The official nonpartisan take on President Obama's 2015 budget proposal is in: He would curb deficits even more than today's policies.
Of course, the budget wheels for next year are already in motion in Congress, making the president's budget, in effect, a dead letter. It is, however, his wish list for taxes and spending.
It would do so by raising about $1.4 trillion more in revenue, while also raising noninterest spending by $446 billion, the CBO noted in its analysis.
The net effect: The country's accumulated debt, currently about 74% of the size of the economy, would grow in dollar terms but still remain at 74% of GDP by 2024.
Here are some of Obama's proposals with the biggest effects on the federal budget:
Limit tax breaks for high income households: The biggest revenue raiser is Obama's proposal to limit the value of itemized deductions, as well as certain tax exclusions, to 28% of the amount claimed.
The plan, estimated to raise $498 billion over a decade, would hit mostly individuals who make more than $200,000 and married couples who bring in more than $250,000.
Immigration reform: The president called for comprehensive immigration reform, a proposal broadly similar to a bill the Senate passed last year. CBO estimated that legislation would raise $456 billion in new revenue and raise spending by $298 billion.
The rise in legal immigrants and the U.S. population overall would increase spending on refundable tax credits, Medicaid and health insurance subsidies, among other federal benefits. And it would increase spending for the implementation and enforcement of the bill's provisions.
But it would also create even more tax revenue by way of income and payroll taxes, the agency had noted.

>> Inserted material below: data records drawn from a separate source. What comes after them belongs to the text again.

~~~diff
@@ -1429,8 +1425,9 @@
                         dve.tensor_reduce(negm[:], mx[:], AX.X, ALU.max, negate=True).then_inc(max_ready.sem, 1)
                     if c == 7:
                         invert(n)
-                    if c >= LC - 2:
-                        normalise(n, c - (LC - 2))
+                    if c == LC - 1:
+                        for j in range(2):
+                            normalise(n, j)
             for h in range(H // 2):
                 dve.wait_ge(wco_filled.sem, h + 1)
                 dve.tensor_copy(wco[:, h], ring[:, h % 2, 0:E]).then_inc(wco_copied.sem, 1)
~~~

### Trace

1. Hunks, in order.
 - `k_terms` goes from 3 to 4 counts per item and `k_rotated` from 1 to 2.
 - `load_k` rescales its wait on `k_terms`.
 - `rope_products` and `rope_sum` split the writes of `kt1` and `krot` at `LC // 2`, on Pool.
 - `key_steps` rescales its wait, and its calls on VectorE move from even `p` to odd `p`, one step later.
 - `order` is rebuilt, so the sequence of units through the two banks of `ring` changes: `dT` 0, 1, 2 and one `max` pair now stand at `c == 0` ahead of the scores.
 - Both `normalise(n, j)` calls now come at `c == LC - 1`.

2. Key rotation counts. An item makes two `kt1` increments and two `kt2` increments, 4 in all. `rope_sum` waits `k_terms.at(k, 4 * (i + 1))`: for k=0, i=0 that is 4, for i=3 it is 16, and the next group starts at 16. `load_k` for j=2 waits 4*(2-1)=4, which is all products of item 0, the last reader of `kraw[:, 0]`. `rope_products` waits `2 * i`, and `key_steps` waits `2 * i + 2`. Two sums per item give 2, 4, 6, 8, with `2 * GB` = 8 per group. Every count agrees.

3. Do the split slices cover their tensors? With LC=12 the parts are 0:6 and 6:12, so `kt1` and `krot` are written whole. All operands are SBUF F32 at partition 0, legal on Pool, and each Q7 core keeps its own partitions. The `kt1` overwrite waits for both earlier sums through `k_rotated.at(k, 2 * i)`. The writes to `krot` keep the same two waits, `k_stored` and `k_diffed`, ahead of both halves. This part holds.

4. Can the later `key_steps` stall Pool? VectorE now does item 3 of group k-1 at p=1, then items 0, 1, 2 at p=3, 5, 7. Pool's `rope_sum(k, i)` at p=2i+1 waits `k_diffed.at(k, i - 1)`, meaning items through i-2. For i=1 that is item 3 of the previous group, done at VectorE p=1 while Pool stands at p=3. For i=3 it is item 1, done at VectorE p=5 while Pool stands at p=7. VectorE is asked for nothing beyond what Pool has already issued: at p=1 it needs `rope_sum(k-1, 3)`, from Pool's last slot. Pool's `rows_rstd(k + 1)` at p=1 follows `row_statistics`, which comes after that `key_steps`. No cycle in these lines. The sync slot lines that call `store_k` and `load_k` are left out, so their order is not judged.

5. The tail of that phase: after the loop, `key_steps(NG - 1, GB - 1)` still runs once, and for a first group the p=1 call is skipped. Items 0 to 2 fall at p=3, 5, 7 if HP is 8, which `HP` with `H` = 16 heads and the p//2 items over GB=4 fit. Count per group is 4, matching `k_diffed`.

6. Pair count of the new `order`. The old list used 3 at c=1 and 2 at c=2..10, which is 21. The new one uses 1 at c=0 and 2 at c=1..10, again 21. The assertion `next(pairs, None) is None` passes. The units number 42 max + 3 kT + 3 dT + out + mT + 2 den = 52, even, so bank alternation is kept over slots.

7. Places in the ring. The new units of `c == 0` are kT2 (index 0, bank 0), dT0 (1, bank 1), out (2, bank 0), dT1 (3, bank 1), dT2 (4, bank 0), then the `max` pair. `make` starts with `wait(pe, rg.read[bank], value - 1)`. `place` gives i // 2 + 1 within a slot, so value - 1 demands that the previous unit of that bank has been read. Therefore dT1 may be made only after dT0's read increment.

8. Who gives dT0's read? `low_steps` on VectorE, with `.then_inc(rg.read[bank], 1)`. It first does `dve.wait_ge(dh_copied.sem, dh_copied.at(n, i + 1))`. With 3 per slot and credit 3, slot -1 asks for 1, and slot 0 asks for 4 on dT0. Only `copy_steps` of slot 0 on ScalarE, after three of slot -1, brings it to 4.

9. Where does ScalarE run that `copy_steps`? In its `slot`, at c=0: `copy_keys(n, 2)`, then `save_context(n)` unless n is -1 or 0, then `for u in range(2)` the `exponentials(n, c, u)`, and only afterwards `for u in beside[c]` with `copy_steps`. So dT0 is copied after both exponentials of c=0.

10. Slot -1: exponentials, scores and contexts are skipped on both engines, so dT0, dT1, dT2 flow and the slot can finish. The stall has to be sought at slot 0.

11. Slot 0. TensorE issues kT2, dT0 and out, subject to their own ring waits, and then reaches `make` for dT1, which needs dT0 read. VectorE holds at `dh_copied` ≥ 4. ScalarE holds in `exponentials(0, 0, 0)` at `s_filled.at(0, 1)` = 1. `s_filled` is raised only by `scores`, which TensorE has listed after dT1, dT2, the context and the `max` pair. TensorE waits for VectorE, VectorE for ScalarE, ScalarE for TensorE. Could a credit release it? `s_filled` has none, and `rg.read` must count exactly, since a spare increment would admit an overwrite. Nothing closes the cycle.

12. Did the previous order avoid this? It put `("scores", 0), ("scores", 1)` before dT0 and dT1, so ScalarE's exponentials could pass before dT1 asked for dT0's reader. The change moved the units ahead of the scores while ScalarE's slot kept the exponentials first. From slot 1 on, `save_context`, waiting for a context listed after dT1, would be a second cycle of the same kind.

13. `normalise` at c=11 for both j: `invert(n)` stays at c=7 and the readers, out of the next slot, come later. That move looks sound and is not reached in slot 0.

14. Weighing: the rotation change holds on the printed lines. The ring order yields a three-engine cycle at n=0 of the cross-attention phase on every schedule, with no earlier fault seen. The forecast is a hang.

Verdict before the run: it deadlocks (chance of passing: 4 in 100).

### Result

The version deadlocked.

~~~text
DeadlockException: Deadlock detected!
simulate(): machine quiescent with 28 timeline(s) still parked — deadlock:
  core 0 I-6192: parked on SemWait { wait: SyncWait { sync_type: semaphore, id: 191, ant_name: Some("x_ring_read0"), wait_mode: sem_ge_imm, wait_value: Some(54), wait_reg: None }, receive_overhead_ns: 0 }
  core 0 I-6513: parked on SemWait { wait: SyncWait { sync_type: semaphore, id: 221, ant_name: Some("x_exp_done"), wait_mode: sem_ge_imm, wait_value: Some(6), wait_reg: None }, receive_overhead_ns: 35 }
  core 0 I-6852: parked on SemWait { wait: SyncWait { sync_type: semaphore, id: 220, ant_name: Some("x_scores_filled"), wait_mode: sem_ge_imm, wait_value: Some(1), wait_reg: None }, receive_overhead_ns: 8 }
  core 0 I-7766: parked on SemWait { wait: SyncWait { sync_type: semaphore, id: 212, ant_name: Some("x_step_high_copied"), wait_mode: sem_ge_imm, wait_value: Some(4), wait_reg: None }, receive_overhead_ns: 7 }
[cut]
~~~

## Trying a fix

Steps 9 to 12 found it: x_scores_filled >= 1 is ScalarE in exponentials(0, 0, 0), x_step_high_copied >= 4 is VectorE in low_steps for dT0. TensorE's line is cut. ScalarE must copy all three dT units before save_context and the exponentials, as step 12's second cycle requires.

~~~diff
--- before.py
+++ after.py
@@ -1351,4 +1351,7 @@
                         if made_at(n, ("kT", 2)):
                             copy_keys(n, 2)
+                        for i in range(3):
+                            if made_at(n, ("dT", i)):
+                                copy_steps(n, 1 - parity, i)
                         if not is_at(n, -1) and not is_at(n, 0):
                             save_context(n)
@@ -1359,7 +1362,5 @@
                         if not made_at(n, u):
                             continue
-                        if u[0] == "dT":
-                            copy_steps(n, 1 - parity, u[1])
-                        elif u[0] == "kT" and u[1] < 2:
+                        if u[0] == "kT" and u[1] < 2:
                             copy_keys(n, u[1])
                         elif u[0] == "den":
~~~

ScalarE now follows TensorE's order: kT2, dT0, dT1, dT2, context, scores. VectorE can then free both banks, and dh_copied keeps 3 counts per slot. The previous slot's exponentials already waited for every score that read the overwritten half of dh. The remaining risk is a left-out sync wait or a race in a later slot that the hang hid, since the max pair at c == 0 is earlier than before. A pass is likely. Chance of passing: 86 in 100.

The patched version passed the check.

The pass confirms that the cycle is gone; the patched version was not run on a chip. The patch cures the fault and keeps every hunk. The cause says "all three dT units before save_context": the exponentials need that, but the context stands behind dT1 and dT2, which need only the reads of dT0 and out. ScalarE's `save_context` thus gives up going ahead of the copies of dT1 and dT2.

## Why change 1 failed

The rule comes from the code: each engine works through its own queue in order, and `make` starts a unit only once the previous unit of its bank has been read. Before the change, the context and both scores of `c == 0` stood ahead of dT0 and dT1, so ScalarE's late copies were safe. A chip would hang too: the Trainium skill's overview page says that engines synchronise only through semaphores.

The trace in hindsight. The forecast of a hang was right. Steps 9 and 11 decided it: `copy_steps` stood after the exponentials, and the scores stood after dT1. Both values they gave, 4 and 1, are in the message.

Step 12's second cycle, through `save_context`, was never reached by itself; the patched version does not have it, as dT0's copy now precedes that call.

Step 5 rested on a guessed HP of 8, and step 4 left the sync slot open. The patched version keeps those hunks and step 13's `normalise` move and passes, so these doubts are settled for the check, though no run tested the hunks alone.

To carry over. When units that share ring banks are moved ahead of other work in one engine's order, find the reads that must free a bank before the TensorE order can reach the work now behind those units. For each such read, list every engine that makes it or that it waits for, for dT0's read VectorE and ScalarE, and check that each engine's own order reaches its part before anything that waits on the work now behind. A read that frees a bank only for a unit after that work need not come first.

Less overseas military funding: The president wants to spend $659 billion less on overseas contingency operations, such as those in Afghanistan, than would occur under current policies.
Raise other spending caps: Obama would eliminate automatic spending reductions scheduled to take place between 2016 and 2021, and raise spending caps through 2021 for most discretionary programs. But he would also keep those caps in place through 2024.